OpenRAILs as informed value carriers
Open & Responsible AI licenses are also conceived and designed as value carriers. OpenRAILs were designed to include specific provisions enabling widespread adoption of the informed use restrictions embedded in the genesis license. These provisions require subsequent re-distributions of the licensed AI artifact or distributions of derivatives to include -at a minimum- the same use restrictions.
As a result, the set of informed restrictions, stemming from licensor’s concerns, are passed on from user to user, from license to license, all the way down the value chain. In the long run, this set of informed use restrictions will become a well-established community norm in the AI space, and users will know what values they have to respect when using an AI artifact licensed under a RAIL or OpenRAIL license. The aim is not to standardize values but rather how ethical concerns about the technical capabilities and limitations of AI artifacts can inform the open licensing of AI artifacts to foster new community norms around the respect of the licensed artifact employing use-based restrictions acting as informed value carriers.
OpenRAILs as an AI community institution enabling decentralized control of AI
OpenRAILs bring the ability to stand up for responsible use of the license not just to the original licensor but even more to all the subsequent users who will redistribute the licensed AI artifact or distribute a derivative version of it.

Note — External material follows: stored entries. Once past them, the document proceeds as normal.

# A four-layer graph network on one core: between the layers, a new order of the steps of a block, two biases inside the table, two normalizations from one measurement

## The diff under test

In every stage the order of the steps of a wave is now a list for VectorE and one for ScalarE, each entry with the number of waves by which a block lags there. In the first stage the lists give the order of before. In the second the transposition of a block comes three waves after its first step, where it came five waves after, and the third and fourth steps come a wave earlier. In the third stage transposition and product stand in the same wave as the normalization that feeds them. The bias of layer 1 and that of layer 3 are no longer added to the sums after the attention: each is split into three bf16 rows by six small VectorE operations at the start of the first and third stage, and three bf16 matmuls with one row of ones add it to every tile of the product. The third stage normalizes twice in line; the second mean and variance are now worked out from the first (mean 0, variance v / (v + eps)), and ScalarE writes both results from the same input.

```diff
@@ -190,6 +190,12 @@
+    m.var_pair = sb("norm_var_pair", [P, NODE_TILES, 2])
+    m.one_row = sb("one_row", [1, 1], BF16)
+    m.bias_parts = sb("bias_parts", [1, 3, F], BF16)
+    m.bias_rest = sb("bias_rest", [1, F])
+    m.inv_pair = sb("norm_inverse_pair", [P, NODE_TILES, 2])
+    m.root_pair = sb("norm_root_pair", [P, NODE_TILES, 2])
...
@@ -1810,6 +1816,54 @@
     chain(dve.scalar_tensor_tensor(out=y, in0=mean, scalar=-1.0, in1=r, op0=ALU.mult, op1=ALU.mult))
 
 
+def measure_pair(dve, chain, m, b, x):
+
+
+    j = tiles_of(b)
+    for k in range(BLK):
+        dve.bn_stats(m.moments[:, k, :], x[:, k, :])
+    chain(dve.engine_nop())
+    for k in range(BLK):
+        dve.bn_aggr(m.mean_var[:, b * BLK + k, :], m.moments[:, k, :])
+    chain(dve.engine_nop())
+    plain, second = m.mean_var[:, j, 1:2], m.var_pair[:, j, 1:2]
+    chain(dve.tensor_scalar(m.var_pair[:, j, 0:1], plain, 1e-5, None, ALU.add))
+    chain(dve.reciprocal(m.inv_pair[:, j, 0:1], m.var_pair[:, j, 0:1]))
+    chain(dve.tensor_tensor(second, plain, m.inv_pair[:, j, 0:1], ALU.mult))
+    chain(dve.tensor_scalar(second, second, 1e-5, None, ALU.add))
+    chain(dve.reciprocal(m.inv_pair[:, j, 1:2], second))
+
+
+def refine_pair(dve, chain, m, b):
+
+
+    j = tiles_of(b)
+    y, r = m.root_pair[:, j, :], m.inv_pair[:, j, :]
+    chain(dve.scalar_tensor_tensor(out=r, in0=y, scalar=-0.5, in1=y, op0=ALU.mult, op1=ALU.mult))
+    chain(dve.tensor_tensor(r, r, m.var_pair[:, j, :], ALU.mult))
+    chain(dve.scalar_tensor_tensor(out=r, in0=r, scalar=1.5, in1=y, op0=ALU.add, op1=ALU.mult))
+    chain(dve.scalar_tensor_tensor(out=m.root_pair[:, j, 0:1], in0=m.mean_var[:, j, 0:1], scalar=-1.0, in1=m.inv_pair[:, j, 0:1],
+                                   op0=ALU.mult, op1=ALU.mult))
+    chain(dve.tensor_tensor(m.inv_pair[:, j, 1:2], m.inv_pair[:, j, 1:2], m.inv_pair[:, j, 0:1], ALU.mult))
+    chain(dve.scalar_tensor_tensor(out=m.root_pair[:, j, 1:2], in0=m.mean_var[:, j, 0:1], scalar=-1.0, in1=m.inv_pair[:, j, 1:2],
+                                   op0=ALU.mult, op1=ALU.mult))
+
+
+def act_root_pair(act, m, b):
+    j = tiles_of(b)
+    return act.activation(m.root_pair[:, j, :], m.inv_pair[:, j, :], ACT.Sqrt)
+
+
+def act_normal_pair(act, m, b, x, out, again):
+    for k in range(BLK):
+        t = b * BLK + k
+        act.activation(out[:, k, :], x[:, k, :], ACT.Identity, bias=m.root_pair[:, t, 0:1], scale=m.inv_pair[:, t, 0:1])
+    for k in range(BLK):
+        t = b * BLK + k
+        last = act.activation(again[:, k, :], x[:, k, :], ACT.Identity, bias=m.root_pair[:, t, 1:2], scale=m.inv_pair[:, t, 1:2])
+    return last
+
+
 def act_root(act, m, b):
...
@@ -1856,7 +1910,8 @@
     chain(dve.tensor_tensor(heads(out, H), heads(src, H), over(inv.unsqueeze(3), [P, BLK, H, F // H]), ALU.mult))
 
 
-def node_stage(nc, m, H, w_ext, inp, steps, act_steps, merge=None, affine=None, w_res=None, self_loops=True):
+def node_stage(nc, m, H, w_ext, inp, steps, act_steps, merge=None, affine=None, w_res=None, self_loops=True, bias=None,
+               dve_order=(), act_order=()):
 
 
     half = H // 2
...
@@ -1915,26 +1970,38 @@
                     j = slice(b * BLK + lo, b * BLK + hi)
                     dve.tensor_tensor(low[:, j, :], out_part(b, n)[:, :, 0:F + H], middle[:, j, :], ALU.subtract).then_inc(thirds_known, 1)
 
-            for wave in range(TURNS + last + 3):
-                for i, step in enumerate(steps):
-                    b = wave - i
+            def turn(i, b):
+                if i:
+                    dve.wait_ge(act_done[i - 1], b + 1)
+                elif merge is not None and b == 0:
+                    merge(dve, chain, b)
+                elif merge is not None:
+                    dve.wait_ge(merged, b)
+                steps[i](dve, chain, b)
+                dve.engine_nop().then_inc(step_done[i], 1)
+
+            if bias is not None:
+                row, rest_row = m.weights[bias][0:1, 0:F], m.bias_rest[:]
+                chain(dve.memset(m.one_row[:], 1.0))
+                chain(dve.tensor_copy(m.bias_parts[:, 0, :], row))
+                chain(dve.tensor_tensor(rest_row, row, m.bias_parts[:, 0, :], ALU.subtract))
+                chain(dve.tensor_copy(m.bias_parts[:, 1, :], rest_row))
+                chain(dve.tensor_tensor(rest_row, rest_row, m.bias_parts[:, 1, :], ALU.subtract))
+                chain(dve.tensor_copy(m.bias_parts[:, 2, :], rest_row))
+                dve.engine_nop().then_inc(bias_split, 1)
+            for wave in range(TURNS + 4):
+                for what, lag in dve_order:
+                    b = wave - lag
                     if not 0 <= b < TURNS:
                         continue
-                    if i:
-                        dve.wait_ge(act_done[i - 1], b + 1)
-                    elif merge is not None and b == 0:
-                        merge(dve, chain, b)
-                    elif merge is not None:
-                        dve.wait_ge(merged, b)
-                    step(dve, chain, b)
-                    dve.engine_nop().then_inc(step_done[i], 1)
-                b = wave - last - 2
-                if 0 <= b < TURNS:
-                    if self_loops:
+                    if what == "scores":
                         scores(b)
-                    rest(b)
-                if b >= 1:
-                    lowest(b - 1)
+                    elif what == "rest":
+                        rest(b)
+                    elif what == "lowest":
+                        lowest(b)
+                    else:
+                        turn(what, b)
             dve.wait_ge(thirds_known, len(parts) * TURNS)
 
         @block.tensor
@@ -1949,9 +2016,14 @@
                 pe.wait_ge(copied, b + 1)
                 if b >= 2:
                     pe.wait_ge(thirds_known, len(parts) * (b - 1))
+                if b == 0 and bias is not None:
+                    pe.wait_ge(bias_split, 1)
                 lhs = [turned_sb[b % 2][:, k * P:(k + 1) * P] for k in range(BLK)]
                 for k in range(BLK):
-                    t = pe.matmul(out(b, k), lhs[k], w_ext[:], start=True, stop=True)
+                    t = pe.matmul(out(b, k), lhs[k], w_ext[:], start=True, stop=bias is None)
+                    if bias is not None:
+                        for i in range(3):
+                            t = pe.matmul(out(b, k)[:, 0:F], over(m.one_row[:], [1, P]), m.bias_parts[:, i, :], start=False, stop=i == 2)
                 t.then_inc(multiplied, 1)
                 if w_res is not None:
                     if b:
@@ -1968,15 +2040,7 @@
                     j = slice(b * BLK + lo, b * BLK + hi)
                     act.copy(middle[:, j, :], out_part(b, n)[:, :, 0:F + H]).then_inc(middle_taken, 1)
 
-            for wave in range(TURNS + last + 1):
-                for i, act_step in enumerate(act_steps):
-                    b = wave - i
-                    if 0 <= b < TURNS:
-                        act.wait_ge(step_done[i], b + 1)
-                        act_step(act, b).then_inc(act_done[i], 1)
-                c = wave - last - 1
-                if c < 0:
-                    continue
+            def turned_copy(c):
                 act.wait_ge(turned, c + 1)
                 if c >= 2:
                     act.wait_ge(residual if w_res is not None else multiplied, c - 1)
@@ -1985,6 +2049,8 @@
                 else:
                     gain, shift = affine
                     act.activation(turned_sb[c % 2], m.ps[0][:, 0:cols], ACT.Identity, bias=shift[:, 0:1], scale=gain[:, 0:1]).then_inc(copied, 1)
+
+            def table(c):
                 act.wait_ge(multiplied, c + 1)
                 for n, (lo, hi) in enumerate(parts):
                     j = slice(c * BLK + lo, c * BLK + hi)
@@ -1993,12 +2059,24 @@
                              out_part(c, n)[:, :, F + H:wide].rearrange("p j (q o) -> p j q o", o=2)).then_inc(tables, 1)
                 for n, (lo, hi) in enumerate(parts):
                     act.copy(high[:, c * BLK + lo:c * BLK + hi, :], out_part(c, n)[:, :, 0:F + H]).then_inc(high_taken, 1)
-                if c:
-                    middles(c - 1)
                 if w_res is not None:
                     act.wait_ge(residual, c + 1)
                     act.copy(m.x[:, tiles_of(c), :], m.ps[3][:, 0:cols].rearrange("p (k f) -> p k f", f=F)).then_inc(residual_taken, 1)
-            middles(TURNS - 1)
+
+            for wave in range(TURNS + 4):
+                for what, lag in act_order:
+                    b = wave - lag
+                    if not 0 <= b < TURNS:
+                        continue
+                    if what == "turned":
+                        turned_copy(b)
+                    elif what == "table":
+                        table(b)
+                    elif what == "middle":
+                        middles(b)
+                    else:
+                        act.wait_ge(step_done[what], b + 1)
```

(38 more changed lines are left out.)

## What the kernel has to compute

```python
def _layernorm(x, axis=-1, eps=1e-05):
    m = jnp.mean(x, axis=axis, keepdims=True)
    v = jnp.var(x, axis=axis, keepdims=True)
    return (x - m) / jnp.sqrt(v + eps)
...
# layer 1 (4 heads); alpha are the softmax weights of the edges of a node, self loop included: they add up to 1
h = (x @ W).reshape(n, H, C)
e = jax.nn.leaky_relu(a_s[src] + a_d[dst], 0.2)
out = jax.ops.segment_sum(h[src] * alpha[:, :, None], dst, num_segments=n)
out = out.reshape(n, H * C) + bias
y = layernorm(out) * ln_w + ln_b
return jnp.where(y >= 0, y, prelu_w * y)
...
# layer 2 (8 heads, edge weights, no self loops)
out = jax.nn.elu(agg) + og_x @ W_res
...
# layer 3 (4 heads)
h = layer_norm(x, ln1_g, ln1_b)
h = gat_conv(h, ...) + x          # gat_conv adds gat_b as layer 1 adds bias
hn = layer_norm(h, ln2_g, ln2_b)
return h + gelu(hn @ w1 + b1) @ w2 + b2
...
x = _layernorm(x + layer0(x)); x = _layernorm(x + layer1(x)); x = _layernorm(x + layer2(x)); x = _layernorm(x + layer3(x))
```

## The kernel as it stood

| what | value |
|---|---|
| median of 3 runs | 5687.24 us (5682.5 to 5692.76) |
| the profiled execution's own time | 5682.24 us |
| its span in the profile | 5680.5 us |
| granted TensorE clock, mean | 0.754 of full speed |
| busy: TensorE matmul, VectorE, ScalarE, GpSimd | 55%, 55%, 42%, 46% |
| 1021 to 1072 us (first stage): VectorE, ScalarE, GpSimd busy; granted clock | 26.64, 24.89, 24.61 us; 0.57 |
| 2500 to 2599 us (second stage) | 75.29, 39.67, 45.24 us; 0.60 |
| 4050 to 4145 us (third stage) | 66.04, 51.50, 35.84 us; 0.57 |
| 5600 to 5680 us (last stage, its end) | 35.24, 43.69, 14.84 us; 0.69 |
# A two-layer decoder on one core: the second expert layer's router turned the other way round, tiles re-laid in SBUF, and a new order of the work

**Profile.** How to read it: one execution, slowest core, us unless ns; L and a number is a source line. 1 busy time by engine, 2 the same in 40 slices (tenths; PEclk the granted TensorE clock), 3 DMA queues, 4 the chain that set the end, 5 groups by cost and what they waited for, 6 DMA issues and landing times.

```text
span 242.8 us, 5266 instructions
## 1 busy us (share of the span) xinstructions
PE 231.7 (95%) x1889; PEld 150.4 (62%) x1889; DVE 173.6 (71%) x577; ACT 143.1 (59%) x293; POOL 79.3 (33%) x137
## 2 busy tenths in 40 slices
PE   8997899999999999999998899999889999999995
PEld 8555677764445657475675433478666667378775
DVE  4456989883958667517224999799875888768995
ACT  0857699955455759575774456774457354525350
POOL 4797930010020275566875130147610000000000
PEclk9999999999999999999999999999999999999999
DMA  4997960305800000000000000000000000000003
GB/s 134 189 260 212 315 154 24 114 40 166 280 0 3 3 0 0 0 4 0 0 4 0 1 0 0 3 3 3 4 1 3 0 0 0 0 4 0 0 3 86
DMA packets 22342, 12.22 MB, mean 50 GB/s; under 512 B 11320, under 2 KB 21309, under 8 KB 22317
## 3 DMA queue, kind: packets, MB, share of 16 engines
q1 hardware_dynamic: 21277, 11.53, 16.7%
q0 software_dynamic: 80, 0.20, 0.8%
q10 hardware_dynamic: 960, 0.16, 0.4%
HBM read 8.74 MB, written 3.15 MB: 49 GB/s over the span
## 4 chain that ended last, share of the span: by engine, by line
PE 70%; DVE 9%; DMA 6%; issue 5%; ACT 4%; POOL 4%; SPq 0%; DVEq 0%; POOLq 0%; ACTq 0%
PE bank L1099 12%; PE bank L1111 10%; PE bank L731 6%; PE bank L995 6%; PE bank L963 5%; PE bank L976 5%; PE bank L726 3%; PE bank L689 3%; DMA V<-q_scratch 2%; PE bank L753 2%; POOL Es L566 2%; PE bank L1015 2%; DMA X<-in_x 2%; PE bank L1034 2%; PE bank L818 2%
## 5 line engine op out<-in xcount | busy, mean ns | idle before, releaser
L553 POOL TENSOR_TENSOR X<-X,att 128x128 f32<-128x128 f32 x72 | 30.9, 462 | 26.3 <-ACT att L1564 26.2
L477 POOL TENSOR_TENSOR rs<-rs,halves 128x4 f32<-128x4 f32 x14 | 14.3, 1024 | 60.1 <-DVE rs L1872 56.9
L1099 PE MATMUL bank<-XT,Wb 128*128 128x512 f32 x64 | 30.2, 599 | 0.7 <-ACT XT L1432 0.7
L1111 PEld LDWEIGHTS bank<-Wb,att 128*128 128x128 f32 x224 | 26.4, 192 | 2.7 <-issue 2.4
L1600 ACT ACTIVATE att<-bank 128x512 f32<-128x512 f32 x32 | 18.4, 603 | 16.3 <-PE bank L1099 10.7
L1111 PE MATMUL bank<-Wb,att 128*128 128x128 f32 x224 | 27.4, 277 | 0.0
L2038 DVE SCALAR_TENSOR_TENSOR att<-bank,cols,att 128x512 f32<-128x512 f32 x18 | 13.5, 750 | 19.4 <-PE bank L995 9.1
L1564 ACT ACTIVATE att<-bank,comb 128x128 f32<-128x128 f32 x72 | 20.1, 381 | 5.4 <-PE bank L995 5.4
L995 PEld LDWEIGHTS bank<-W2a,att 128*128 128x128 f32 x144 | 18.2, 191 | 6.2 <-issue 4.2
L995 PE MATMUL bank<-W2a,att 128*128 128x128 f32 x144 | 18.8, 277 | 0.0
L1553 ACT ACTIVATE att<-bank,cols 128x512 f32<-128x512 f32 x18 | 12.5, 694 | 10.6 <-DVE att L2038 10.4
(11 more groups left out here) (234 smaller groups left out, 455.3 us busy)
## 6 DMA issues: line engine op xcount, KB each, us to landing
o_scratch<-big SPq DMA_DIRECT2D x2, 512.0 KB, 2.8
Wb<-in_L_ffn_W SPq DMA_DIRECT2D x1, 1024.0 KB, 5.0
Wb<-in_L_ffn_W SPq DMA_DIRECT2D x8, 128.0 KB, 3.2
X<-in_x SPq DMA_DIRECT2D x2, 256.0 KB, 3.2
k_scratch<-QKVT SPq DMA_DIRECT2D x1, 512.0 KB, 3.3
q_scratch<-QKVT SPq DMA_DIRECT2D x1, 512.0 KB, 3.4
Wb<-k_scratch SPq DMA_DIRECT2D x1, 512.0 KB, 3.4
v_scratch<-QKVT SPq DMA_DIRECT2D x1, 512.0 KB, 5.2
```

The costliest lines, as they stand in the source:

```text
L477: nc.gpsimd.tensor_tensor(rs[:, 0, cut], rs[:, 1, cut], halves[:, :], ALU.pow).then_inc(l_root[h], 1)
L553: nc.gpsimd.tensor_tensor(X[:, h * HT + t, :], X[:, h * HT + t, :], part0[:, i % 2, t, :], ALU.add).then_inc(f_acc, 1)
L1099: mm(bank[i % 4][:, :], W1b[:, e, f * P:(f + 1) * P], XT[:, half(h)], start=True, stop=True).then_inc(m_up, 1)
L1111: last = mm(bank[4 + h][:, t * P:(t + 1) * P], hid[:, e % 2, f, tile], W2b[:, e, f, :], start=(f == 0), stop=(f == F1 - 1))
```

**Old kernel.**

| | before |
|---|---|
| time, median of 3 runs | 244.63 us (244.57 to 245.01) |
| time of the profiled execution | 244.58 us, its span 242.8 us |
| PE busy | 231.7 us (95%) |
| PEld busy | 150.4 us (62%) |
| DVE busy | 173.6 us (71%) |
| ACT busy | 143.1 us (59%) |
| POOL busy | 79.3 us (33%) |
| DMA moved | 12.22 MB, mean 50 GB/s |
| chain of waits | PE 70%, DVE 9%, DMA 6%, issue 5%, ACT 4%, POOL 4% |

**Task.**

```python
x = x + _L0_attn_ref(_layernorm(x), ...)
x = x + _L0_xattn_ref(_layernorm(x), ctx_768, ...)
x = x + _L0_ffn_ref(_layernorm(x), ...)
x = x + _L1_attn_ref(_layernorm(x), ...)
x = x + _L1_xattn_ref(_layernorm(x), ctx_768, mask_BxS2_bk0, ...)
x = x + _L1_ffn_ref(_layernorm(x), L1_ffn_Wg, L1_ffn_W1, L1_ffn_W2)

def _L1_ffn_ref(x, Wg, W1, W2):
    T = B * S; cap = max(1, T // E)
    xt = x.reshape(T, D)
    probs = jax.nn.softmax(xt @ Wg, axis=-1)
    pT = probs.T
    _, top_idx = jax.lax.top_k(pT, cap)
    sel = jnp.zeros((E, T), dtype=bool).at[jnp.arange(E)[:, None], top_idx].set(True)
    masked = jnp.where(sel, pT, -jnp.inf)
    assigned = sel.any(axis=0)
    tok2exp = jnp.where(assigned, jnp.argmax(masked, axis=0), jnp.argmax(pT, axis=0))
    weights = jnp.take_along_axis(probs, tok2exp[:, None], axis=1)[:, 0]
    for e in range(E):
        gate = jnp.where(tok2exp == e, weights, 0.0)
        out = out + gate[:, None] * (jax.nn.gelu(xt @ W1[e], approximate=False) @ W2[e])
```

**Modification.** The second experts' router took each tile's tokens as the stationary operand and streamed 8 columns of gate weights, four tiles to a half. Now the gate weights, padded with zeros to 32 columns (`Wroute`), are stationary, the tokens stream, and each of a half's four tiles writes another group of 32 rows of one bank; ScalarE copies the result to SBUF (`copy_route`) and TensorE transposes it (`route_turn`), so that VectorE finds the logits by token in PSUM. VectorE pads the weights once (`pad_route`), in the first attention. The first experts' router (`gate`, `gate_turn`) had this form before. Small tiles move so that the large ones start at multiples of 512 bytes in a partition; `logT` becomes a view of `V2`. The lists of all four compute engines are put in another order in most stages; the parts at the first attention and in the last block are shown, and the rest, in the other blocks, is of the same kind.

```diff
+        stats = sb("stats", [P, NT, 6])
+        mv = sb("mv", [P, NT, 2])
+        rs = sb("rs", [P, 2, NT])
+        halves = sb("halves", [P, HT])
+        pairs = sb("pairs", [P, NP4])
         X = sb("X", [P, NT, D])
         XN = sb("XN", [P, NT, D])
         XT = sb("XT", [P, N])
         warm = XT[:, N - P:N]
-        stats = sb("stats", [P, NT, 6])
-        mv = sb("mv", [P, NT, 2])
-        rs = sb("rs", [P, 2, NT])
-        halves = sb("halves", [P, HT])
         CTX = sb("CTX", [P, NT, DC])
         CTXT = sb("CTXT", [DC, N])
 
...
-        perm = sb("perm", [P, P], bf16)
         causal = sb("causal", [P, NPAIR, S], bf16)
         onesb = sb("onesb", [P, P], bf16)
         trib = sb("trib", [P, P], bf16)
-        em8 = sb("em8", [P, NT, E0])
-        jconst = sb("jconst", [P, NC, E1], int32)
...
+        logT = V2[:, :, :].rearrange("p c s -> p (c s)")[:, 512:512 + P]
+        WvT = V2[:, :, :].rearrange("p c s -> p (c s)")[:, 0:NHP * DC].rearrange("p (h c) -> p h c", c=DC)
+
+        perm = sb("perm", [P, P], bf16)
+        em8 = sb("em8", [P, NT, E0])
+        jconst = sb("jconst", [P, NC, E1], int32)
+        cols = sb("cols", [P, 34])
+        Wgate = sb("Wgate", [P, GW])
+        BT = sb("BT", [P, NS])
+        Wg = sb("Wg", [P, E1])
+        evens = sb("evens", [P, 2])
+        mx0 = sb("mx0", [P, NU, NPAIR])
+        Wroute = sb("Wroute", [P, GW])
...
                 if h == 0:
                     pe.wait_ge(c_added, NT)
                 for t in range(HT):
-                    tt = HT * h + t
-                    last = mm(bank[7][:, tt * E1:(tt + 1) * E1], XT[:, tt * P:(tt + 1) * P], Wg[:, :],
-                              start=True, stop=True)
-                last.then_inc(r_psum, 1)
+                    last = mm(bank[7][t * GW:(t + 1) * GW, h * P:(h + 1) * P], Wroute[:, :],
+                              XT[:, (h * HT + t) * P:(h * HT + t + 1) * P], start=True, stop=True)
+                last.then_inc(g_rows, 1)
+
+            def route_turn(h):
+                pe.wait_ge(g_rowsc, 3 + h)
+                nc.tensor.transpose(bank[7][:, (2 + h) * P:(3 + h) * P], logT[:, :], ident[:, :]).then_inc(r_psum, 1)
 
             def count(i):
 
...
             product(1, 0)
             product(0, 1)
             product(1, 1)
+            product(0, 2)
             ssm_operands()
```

Each of these distributions will have to include, at minimum, the exact use restrictions as the original license, and therefore each of these new licensors will be in a position to promote and enforce a responsible use of the AI artifacts, depending on their interest and capacity of enforcement.
Enforcement is not a duty. It is rather an ability that OpenRAILs provide to users in contrast with open source licenses through which the licensor will not be able to have any control whatsoever of the ML model they decide to release.
The decentralization of control of the use of AI artifacts calls for the AI community to collectively promote and enforce informed concerns carried out by OpenRAIL. OpenRAILs will not enable a maximal control capability of the subsequent uses of the AI artifact. However, they are a step towards optimizing control processes and action-driven efforts towards mitigating harms with the engagement of the AI community at large.